Las niñas correteban por el monte, intentando elevar al
viento las extrañas maquetas-cometa, bajo la mirada indecisa de su hermana
mayor, que las observaba pensativa; por su mente circulaban mil preguntas, que
derribaban el cuento que su tío les había contado. No cabía duda que su tío les
había mentido, y si aquella historia era falsa, ¿cuántas más lo serían? ¿cuánto
habría de verdad en sus sueños infantiles? Y si eran mentira, ¿por qué
perpetuarlos? ¿por qué no contar la verdad a los niños?

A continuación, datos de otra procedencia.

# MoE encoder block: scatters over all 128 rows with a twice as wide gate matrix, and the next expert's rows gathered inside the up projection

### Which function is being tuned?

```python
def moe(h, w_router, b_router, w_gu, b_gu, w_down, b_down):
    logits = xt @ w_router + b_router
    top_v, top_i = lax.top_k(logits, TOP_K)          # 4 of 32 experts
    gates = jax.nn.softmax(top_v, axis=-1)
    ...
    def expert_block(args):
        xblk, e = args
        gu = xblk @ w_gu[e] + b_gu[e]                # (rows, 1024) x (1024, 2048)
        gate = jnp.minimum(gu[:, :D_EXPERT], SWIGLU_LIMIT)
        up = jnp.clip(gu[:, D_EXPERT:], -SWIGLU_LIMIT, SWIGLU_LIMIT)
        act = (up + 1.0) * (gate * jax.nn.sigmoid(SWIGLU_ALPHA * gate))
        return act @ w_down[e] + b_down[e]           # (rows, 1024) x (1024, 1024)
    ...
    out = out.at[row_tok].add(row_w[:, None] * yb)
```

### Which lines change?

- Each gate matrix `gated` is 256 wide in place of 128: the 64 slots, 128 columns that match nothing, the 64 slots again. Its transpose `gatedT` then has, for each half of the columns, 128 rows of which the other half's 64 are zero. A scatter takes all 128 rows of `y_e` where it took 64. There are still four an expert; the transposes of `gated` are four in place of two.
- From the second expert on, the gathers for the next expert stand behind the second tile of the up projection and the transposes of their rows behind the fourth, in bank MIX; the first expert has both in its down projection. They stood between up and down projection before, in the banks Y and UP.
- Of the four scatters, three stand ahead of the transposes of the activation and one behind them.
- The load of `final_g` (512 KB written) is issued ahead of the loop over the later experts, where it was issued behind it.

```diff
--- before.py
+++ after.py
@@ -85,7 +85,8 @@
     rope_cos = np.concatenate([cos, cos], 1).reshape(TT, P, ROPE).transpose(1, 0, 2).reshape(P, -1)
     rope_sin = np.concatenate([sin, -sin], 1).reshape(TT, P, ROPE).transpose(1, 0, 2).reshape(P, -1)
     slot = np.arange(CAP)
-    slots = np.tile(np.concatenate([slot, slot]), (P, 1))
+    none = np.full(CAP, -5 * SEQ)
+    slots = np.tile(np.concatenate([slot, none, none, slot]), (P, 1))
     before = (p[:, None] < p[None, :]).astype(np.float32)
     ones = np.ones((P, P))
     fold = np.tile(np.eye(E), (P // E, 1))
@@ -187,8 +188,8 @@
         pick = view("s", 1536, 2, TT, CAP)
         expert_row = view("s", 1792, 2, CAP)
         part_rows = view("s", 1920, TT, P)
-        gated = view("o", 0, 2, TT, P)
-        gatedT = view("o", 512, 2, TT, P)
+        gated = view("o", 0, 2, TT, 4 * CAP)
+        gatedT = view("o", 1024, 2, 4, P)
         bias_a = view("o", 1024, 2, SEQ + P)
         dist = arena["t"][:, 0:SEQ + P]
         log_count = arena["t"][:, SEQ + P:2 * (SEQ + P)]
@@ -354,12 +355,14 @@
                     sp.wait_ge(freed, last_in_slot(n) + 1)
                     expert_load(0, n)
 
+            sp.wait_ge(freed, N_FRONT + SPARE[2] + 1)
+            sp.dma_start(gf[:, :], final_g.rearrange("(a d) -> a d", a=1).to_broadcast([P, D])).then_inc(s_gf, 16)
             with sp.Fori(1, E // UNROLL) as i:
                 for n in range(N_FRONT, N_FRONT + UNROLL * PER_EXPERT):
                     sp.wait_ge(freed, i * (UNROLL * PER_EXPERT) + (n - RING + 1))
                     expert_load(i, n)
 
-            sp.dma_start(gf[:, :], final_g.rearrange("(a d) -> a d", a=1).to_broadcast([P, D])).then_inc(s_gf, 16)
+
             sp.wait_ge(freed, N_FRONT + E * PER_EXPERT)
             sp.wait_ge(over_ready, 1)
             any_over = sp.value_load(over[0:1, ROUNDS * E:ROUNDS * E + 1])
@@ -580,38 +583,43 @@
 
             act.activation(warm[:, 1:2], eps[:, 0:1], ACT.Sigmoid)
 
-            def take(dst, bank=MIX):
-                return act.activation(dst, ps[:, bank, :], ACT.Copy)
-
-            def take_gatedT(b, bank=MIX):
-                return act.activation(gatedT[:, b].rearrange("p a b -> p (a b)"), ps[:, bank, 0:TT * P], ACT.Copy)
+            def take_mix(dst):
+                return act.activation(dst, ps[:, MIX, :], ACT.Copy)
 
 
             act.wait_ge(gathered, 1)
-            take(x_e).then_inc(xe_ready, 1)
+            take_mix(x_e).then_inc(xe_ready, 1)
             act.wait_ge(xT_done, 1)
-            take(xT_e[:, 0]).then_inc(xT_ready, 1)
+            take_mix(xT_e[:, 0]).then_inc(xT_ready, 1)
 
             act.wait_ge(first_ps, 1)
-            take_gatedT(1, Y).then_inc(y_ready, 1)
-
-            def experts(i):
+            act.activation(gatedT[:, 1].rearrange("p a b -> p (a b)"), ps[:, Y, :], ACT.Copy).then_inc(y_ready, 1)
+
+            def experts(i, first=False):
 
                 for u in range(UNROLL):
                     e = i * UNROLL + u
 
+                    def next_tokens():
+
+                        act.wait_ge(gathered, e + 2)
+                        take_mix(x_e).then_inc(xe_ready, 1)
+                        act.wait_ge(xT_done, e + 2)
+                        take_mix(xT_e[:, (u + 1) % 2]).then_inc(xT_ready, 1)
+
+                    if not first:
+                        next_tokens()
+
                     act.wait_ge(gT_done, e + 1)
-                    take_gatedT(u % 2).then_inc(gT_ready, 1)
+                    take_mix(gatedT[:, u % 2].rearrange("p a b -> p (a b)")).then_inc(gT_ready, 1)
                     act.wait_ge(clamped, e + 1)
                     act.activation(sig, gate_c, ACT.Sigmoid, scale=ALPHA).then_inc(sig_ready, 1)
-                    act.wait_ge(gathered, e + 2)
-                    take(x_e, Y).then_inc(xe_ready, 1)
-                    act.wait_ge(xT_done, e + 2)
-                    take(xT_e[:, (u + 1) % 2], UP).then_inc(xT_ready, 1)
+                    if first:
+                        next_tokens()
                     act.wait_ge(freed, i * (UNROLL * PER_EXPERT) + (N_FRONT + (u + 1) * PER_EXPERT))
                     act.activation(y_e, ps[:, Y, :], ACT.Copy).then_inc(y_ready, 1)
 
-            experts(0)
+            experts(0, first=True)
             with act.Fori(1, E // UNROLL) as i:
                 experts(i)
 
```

El rostro de su hermana mediana le sacó de sus pensamientos.
—¿Te pasa algo, María? ¿Estás mal?
—No —respondió—, sólo estaba pensando.
—¿Y por qué no atraes a las hadas, como nosotras, mientras
piensas?
María la contempló fijamente, y al ver el brillo en los ojos
de su hermana, lo comprendió todo. Mantener vivo aquel brillo, aquel candor, lo
justificaban todo; contar historias, inventar mentiras; e incluso la muerte de
la propia inocencia. Ese era el significado de alcanzar la madurez. Miró a su
hermana, y una sonrisa cariñosa asomó a sus labios:
Y levantando su propia maqueta-cometa, suspiró, jurando
proteger los sueños de sus hermanas, como si fuera lo más sagrado del mundo.